The guideway consisted of parallel steel I-beams providing the running surface, with a third steel channel running down the middle of the two providing the guide rail, emergency stopping surface, vehicle power and communications. Due to the rubber-on-steel running surfaces, the maximum climbing grade was about 10 degrees, and would be reduced in wet or snowy weather. In good weather the vehicles normally ran at 40 km/h in the low-speed sections, but could run as high as 80 km/h in high-speed sections.

Vehicle control used a moving block control system, similar to those used on automated railways. Each vehicle had a small computer on board that communicated with the external scheduling systems every 1/2 second or less, sending in its current position with a resolution of less than 2 m. The position was measured by small spiral antennas running in the guide track, which also send position information to the scheduling computers at 1,200 bit/s over an inductive loop in the track.

In addition to the "quantum" computers on the vehicles, three separate control systems were tested; Hitachi built a system for control at high speed on the outer loop based on a HIDIC-350 computer, allowing speeds up to 60 km/h, Toshiba provided a system based on the TOSBAC-40 that ran the lower-speed network area at speeds under 40 km/h, and Fujitsu added a third system based on the FACOM 230-35 that supervised the other two and switched traffic between them.

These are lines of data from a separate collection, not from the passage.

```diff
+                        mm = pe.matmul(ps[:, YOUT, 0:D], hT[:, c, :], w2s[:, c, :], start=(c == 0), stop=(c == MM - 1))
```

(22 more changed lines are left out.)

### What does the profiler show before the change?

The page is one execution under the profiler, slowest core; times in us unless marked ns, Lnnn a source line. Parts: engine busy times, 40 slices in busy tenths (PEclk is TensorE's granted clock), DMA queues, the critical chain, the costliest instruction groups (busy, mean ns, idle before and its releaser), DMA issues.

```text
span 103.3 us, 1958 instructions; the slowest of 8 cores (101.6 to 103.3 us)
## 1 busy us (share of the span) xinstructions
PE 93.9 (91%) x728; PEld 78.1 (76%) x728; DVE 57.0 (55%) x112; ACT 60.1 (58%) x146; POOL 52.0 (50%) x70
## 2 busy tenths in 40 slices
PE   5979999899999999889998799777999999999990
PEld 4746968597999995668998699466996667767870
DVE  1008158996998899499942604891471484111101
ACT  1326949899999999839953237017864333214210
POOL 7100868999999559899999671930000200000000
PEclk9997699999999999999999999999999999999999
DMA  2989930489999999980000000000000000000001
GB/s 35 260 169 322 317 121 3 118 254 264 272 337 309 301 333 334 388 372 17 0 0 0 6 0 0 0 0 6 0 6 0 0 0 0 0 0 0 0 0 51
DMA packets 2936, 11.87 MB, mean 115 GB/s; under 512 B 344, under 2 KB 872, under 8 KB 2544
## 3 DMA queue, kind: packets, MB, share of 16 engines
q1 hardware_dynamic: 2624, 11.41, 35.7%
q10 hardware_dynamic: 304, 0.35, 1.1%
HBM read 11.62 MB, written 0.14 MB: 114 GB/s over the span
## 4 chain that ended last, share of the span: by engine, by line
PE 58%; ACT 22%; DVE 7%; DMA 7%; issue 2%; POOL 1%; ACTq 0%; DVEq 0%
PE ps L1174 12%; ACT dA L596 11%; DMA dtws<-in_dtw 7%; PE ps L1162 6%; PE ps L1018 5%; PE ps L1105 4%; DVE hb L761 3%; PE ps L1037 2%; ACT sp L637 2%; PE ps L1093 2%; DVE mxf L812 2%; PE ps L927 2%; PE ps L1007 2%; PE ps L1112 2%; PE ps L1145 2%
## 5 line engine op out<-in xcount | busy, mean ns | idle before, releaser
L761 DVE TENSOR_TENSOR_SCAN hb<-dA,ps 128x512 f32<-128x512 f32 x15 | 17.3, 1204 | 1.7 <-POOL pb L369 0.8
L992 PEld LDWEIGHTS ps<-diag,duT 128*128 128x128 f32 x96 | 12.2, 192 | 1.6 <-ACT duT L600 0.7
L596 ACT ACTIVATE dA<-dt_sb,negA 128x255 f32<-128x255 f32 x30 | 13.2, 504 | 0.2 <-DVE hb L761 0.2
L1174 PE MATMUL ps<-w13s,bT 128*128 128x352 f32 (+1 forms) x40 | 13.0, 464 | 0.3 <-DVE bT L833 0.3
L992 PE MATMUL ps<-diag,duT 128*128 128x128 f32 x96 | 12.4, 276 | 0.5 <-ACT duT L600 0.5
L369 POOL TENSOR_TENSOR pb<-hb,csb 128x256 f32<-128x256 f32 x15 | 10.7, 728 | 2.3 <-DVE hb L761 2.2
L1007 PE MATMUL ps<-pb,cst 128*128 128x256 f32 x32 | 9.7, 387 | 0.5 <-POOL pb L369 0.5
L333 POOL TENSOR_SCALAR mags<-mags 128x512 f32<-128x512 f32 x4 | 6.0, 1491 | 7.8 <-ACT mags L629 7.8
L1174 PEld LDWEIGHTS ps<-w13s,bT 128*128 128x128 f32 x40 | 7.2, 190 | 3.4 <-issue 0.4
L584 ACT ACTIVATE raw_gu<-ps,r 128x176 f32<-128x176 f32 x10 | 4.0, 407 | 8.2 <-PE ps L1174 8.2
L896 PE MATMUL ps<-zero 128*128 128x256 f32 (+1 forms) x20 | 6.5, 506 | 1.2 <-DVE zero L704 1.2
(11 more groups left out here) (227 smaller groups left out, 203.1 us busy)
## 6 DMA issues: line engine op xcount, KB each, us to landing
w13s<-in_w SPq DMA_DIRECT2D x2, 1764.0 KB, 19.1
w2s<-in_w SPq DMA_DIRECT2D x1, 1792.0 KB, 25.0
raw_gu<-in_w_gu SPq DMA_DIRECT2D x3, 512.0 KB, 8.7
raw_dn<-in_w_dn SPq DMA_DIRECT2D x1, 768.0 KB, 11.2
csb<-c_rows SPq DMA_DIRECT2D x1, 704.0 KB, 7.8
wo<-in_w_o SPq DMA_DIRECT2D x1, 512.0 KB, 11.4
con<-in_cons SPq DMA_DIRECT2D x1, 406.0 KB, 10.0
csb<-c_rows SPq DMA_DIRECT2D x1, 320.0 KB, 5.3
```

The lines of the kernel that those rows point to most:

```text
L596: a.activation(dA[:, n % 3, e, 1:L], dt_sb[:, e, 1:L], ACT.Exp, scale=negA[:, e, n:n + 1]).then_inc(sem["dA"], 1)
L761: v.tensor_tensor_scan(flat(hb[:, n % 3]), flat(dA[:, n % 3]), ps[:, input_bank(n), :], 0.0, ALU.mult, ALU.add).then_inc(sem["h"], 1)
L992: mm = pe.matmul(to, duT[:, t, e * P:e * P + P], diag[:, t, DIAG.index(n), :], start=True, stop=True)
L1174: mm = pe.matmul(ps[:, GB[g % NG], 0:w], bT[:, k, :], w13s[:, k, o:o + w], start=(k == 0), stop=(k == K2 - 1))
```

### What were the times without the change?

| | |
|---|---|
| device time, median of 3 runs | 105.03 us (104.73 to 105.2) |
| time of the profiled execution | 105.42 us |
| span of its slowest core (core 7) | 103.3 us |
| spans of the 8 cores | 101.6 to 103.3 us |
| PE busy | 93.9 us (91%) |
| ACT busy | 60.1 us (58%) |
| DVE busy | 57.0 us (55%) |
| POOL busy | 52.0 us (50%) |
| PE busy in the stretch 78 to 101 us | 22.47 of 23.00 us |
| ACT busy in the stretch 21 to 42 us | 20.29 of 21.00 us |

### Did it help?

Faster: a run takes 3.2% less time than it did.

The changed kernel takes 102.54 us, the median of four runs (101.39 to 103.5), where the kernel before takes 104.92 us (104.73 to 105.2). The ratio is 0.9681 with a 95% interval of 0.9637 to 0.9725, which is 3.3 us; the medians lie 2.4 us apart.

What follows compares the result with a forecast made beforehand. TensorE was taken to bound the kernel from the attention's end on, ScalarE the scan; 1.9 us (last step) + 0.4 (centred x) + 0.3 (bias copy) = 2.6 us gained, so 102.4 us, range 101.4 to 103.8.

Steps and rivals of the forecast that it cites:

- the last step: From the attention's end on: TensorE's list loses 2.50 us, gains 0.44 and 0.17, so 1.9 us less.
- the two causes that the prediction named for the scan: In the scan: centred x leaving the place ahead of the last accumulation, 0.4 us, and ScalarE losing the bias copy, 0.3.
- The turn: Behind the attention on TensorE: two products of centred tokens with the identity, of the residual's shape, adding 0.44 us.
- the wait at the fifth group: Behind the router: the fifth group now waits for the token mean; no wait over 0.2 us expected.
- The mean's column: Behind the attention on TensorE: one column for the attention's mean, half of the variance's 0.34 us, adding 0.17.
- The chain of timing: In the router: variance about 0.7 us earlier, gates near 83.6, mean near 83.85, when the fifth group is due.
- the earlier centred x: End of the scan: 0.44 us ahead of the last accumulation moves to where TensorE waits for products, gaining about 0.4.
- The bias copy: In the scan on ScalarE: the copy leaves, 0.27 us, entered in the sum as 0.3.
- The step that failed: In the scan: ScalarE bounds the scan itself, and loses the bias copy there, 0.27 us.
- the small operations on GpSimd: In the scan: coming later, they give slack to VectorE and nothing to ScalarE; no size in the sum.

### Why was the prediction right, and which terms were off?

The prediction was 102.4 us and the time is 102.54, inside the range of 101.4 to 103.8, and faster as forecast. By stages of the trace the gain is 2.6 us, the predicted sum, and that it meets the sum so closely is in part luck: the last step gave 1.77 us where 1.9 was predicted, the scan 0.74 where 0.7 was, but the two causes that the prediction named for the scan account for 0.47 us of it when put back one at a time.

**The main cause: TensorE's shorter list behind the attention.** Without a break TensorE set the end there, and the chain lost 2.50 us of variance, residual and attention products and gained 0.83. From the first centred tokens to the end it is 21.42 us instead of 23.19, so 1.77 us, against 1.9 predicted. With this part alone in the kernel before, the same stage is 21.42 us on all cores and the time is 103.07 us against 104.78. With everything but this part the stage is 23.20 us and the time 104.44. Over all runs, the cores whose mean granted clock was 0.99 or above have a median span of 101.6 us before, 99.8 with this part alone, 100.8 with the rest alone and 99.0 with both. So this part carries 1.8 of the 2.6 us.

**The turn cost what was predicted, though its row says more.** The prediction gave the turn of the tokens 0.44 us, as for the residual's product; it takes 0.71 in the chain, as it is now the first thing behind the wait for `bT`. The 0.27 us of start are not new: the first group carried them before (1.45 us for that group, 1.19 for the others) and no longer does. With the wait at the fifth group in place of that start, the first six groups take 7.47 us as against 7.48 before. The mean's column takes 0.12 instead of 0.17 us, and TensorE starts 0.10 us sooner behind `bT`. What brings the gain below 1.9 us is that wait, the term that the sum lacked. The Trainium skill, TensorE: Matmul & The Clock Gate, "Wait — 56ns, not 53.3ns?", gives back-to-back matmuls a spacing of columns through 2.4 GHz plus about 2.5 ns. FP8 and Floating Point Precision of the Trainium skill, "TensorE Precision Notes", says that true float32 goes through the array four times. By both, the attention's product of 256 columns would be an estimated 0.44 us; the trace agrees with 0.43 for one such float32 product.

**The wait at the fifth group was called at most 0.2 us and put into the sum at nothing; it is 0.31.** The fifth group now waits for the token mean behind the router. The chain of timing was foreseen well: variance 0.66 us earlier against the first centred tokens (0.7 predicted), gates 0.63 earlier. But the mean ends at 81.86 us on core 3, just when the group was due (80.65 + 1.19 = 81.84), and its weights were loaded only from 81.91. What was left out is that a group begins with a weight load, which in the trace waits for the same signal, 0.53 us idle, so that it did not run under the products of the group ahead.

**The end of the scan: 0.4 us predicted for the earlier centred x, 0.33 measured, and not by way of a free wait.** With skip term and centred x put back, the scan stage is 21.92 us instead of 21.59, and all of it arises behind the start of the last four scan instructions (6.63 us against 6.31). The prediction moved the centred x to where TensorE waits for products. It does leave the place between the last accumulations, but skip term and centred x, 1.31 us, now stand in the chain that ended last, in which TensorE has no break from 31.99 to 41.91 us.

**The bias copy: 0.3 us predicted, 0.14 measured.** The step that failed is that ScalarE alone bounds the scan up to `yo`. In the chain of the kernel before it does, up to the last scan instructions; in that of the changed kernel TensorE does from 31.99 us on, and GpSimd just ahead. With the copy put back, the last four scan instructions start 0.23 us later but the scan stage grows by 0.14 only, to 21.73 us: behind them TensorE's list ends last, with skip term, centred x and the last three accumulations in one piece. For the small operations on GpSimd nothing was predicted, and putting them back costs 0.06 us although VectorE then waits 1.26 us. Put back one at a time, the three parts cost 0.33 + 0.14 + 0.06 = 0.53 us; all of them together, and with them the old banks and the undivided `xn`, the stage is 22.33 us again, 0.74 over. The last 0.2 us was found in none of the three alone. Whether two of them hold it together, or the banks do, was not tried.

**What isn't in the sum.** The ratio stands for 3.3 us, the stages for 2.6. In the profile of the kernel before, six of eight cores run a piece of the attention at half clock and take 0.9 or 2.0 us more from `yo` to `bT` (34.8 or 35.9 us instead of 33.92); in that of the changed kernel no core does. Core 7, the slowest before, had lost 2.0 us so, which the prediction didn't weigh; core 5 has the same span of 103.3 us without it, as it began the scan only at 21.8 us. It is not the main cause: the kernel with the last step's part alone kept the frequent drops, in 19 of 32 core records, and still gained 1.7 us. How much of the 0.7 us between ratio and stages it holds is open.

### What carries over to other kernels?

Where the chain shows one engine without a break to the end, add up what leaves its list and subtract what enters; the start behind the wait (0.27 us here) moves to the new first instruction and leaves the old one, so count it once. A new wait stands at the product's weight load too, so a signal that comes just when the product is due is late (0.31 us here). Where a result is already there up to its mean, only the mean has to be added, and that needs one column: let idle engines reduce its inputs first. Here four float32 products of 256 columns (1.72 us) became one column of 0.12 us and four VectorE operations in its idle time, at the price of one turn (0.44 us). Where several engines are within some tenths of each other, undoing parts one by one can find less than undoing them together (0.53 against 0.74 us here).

Vehicles normally operated at a one-second headway, meaning a single lane could carry as many as 3,600 vehicles per hour, for 14,400 seats per hour. In operation it was expected to operate at about 1/3 this capacity. This placed CVS right in the middle of the PRT/GRT spectrum, between busses that normally deliver about 3,000 passengers per hour per direction (pphpd) and conventional subways which operate around 50,000 pphpd.